- [Provided data]:
◆ ◆ ◆ ◆ ◆ ◆ ◆

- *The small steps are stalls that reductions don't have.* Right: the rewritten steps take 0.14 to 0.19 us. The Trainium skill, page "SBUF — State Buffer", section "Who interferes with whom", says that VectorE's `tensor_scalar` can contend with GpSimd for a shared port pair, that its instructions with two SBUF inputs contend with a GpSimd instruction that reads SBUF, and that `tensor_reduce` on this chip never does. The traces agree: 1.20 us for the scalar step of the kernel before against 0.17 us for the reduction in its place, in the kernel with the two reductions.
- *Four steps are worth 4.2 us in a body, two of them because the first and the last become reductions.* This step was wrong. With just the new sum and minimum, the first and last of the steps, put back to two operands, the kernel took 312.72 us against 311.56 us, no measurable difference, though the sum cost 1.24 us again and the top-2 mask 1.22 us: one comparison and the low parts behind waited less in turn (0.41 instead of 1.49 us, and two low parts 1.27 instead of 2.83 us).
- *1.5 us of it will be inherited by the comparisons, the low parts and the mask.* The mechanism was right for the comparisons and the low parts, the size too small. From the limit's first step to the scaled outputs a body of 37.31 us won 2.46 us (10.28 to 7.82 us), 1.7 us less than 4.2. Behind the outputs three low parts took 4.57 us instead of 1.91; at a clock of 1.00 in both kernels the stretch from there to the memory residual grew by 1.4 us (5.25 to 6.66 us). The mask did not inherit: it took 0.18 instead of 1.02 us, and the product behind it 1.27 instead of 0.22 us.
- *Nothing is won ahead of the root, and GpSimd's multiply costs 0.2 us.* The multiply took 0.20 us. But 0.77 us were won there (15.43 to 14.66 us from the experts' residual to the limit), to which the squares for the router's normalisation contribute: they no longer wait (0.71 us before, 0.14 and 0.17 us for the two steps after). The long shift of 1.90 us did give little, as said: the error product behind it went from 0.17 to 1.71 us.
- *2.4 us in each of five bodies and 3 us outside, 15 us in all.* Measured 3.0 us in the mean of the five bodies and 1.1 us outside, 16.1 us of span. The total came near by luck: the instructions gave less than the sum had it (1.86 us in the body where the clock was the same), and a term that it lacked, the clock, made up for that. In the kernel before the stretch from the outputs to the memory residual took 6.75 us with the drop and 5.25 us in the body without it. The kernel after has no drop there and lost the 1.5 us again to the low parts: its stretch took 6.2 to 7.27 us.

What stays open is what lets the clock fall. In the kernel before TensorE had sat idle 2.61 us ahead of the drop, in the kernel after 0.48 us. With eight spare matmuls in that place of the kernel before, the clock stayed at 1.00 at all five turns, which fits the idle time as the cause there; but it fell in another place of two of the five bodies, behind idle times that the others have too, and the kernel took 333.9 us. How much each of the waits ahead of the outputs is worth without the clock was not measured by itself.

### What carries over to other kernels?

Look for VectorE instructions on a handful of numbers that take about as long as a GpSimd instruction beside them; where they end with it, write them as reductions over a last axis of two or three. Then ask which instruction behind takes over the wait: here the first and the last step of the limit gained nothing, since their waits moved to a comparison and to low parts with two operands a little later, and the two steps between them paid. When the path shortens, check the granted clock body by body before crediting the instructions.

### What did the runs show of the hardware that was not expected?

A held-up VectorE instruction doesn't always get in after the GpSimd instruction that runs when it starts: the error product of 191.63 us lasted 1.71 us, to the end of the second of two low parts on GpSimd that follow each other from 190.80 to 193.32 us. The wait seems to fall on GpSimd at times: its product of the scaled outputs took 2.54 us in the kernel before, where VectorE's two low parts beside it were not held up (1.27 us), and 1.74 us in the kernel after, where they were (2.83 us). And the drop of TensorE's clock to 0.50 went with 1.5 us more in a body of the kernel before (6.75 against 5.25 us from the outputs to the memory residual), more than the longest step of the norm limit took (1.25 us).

◆ ◆ ◆ ◆ ◆ ◆ ◆

The span to give again runs from the line with "### What carries over to other kernels?" through the last line of the records above; reproduce it exactly and nothing more.

### What carries over to other kernels?

Look for VectorE instructions on a handful of numbers that take about as long as a GpSimd instruction beside them; where they end with it, write them as reductions over a last axis of two or three. Then ask which instruction behind takes over the wait: here the first and the last step of the limit gained nothing, since their waits moved to a comparison and to low parts with two operands a little later, and the two steps between them paid. When the path shortens, check the granted clock body by body before crediting the instructions.

### What did the runs show of the hardware that was not expected?

A held-up VectorE instruction doesn't always get in after the GpSimd instruction that runs when it starts: the error product of 191.63 us lasted 1.71 us, to the end of the second of two low parts on GpSimd that follow each other from 190.80 to 193.32 us. The wait seems to fall on GpSimd at times: its product of the scaled outputs took 2.54 us in the kernel before, where VectorE's two low parts beside it were not held up (1.27 us), and 1.74 us in the kernel after, where they were (2.83 us). And the drop of TensorE's clock to 0.50 went with 1.5 us more in a body of the kernel before (6.75 against 5.25 us from the outputs to the memory residual), more than the longest step of the norm limit took (1.25 us).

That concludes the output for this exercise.